Bad Manners --- It is bad manners not to listen to the priest. It is exasperating for the confessor, when he is rapidly working up to the climax of his masterly fervorino, to hear the penitent query: "What did you say my penance was, Father?"

Sometimes, when the confessor finishes giving advice, the penitent takes up her story just where she left off --- fairly conclusive evidence that she has not been listening at all, but merely waiting for him to finish. Occasionally, when advice is being given, the penitent leaves the confessional in the middle of it; sometimes an irrelevant remark reveals that the penitent has been wool-gathering, not listening; on other occasions, the mention of the word "sickness" calls forth a homily on the penitent's lumbago or indigestion.

Granted these cases are not frequent, but is there any need for them at all? Nerves, anxiety, loquacity, egoism, may explain them, but they do not justify them.

A Hint --- When you are confessing your sins, it is a good plan to put the big things first. If you have difficulty in telling a certain sin, get it off your mind at once; if you don't, you will run the risk of omitting it altogether, because the devil will have time and opportunity to play on your imagination and magnify the sin out of all proportion. Besides, to put first things first is the commonsense thing to do. If you went to a dentist for a tooth extraction, you would not start the proceedings by calling his attention to a slightly discoloured tooth. Some preface their confessions with a long list of peccadillos and things they haven't done, and the implication of their remarks seems to be: "I'm not so bad, in spite of what is coming ..."

As regards the confession of venial sins, the following are a few suggestions made by Father Scharsch: [4]

1. "Accuse yourself preferably of those faults which you need most to amend."
2. "Accuse yourself of that sin for which you are particularly sorry."
3. "Ceteris paribus, accuse yourself of your more important faults rather than of those that are less important." To do otherwise would create a suspicion of insincerity or imperfect compunction or "playing-up." Be honest with the confessor, don't try to make a good impression on him.
4. "The penitential spirit should urge us to confess preferably the faults which humiliate us most deeply."

A Worry --- Some people worry because they are afraid that the confessor does not understand them, which is, as one author justly remarks, "paying an unmerited compliment to themselves and making very little of the confessor." [5]

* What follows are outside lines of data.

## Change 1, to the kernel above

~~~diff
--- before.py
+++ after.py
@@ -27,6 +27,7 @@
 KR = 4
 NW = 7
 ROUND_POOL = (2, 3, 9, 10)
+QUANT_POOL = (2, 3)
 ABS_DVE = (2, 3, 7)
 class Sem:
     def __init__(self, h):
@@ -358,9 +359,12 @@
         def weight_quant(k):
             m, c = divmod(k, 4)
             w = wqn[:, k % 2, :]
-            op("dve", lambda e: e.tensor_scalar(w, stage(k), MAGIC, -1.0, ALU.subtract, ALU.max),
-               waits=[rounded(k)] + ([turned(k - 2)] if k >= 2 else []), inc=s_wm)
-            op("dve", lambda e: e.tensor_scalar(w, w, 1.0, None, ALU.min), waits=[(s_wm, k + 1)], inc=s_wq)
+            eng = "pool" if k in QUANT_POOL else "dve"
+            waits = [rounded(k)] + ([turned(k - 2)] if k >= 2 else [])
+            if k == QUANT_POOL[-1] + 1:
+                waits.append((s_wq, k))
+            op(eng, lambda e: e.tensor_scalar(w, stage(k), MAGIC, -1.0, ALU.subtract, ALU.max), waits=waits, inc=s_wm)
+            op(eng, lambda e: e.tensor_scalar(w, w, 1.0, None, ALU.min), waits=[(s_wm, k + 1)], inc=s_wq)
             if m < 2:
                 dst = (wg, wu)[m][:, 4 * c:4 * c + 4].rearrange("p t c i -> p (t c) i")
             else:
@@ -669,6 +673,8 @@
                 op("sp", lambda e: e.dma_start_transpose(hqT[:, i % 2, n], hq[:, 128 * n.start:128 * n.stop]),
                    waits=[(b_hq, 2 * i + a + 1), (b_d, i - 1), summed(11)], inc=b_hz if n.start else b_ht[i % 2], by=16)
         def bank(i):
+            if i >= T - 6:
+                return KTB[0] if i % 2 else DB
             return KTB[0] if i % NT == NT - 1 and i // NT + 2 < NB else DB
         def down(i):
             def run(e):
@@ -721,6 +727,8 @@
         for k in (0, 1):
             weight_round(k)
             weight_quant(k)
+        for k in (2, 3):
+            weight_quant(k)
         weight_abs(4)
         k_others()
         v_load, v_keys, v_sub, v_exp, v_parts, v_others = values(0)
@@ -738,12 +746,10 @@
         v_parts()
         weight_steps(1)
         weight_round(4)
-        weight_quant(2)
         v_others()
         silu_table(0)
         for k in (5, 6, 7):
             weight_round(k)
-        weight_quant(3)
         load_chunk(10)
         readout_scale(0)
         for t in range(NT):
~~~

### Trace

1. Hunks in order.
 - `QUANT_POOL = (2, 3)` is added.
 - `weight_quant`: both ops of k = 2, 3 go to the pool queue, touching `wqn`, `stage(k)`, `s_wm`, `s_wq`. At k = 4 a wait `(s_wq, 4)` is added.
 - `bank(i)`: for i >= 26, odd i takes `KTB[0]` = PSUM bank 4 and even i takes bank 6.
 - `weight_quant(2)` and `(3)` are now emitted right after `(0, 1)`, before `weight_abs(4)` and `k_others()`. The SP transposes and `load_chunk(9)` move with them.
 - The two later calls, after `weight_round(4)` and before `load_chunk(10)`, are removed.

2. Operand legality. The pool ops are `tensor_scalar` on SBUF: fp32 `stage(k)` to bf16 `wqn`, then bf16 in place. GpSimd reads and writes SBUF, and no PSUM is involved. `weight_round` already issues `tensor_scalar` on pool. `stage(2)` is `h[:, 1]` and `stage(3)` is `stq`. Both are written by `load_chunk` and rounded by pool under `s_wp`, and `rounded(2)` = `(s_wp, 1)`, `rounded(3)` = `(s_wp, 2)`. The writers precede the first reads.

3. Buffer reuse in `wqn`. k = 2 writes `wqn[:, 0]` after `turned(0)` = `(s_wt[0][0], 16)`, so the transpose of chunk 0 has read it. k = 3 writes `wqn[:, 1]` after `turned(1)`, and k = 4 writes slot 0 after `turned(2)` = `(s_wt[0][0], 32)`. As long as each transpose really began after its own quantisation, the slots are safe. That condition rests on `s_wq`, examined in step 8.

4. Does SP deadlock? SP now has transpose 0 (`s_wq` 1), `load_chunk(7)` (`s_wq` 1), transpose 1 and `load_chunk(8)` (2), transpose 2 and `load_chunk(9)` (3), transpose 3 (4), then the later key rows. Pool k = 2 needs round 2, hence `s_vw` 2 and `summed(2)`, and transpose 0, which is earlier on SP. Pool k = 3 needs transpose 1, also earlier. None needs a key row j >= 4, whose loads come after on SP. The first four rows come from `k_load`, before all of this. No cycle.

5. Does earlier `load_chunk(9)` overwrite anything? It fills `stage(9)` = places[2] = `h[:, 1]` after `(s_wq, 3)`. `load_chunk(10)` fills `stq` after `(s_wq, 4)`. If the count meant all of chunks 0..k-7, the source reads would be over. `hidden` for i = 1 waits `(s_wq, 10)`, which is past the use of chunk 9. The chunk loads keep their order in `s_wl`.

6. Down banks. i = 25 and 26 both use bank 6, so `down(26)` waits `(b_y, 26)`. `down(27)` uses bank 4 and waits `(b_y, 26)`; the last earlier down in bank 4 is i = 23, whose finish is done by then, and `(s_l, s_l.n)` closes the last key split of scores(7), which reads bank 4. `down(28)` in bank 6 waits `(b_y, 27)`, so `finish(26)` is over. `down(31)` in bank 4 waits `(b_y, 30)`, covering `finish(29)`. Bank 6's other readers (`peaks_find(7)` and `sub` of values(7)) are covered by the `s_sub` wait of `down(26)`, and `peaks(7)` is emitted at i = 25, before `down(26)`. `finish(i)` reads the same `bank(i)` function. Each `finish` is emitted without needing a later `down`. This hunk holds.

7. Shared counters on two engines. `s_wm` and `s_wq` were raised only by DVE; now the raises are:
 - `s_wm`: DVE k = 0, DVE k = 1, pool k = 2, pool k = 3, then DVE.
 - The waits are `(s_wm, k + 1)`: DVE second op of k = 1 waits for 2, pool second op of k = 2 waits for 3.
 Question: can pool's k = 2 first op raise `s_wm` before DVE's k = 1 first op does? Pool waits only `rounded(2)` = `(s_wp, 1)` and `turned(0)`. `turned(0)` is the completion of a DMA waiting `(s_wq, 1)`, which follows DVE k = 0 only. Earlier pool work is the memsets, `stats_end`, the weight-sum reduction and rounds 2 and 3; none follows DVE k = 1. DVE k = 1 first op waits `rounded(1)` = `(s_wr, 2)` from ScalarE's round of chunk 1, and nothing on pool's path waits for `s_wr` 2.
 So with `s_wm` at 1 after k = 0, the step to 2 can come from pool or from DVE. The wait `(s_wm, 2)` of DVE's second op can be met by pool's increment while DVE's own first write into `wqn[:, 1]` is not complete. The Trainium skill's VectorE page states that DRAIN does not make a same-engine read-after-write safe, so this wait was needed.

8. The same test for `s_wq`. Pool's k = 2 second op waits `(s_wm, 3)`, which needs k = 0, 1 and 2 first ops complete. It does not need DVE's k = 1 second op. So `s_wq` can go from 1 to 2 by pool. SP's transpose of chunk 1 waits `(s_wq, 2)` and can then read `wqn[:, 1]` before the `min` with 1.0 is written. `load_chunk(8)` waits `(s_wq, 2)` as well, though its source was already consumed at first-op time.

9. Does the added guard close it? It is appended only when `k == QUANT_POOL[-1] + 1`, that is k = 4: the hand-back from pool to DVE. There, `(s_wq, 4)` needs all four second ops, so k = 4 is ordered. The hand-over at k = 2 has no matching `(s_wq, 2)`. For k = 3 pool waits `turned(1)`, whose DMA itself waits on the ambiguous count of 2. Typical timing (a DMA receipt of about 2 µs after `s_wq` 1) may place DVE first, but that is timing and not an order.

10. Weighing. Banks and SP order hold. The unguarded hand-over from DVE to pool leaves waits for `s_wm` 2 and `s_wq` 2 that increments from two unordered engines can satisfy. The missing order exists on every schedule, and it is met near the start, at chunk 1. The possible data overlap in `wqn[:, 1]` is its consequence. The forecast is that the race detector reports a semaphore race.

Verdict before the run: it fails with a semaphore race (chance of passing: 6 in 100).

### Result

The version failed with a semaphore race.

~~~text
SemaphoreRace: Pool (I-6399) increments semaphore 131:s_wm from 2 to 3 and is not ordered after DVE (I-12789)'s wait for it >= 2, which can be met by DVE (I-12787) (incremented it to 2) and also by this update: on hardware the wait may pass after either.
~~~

To such a one the confessor might reasonably say: "My dear penitent, you are not nearly such a unique specimen as you imagine!"

"No, it's not that, Father. I don't explain myself properly."

1. Of course not. Do we ever explain ourselves properly? How often do you ever say exactly what you want to say? God instituted Confession not for geniuses with an unusual gift of expression, but for ordinary folk like you.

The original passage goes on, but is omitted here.